The New York Times has published a critique of Coinbase’s internal diversity policies, with several former employees complaining of “racist or discriminatory” treatment.
The report by journalist Nathaniel Popper, published Friday, is based on commentary from 23 current and former Coinbase employees. It paints the picture of a company that “has long struggled with its management of Black employees.”
Coinbase, which became aware of a potential story during the fact-checking process, attempted to front-run the story Wednesday evening. The company emailed a statement to its employees and then published that email in a blog post, alerting the public to an imminent “negative story.”
“Given that this story may be read by your friends, family and professional contacts, we wanted to give everyone a heads-up and provide some important context,” the statement reads. Notably, it expressed the company's belief that the NYT’s report would “likely quote” three former Coinbase employees and one former contractor. This proved to be an underestimation.
'Never experienced anything like Coinbase'
The NYT's report details several incidences of allegedly discriminatory behavior, ranging from racial stereotyping to inadequate practices around the hiring and promotion of Black employees. The Times reports that at least 11 former employees contacted the human resources department or their managers about such incidents.

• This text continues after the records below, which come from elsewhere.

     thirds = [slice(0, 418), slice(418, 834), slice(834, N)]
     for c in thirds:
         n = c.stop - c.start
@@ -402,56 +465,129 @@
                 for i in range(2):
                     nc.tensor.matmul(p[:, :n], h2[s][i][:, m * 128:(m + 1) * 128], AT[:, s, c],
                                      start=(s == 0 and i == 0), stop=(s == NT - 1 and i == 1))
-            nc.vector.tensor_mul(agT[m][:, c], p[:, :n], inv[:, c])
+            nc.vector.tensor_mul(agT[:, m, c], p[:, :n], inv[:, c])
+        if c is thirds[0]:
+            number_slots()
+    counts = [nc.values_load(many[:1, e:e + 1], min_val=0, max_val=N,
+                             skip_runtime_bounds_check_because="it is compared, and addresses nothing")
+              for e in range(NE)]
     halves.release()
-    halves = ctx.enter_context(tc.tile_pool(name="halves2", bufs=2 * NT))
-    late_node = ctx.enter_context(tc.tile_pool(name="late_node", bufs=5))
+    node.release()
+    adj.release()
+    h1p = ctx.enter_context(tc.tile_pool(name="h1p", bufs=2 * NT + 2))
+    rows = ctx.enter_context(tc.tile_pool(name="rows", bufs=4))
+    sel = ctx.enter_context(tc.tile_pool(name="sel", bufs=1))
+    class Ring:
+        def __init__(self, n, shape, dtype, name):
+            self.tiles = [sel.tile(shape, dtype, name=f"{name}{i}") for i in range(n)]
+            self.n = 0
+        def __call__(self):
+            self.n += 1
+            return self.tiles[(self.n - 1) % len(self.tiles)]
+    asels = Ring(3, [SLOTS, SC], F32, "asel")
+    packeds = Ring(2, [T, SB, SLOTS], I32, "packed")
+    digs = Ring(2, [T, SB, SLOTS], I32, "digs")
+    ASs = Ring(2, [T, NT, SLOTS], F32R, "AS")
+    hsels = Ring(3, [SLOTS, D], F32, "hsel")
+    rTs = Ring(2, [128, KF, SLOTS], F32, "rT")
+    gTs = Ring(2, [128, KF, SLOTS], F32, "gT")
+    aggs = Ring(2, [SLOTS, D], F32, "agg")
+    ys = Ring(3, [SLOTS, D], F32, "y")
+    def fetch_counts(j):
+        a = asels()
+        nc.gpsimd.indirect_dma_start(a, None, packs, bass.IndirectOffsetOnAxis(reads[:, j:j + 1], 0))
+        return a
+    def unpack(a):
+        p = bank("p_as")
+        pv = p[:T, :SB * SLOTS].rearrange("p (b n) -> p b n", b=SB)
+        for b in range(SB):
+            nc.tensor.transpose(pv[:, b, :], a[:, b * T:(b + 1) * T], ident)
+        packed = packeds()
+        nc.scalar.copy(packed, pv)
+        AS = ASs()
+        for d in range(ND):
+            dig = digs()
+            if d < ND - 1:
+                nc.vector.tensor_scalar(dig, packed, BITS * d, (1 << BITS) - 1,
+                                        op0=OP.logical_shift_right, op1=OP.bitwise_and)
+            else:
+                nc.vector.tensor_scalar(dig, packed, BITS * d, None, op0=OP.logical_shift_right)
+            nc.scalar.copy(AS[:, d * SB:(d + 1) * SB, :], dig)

Crypto, like the larger tech industry, has come under fire for a lack of diversity. In an opinion piece for CoinDesk titled “The Crypto Community Needs to Stand Up and Fight Racism,” Robert Greenfield, CEO of Emerging Impact, wrote, “The crypto community is conveniently selective about what aspects of society it wants to change.”
“Most people of color working in tech know that there’s a diversity problem,” said one former Coinbase employee, Alysa Butler, in Popper’s article. “But I’ve never experienced anything like Coinbase.”
Kim Milosevich, a Coinbase spokesperson, told the New York Times the company “does not tolerate racial, gender or any other forms of discrimination.” She is also quoted as saying, “All claims of discrimination are treated very seriously, investigated by both internal and third parties, and the appropriate action is taken.”
Coinbase, an $8 billion exchange, made headlines in September after CEO Brian Armstrong published an open letter declaring Coinbase as an “apolitical” and “mission driven” company, with the understanding that social justice issues should not be discussed on company time or channels.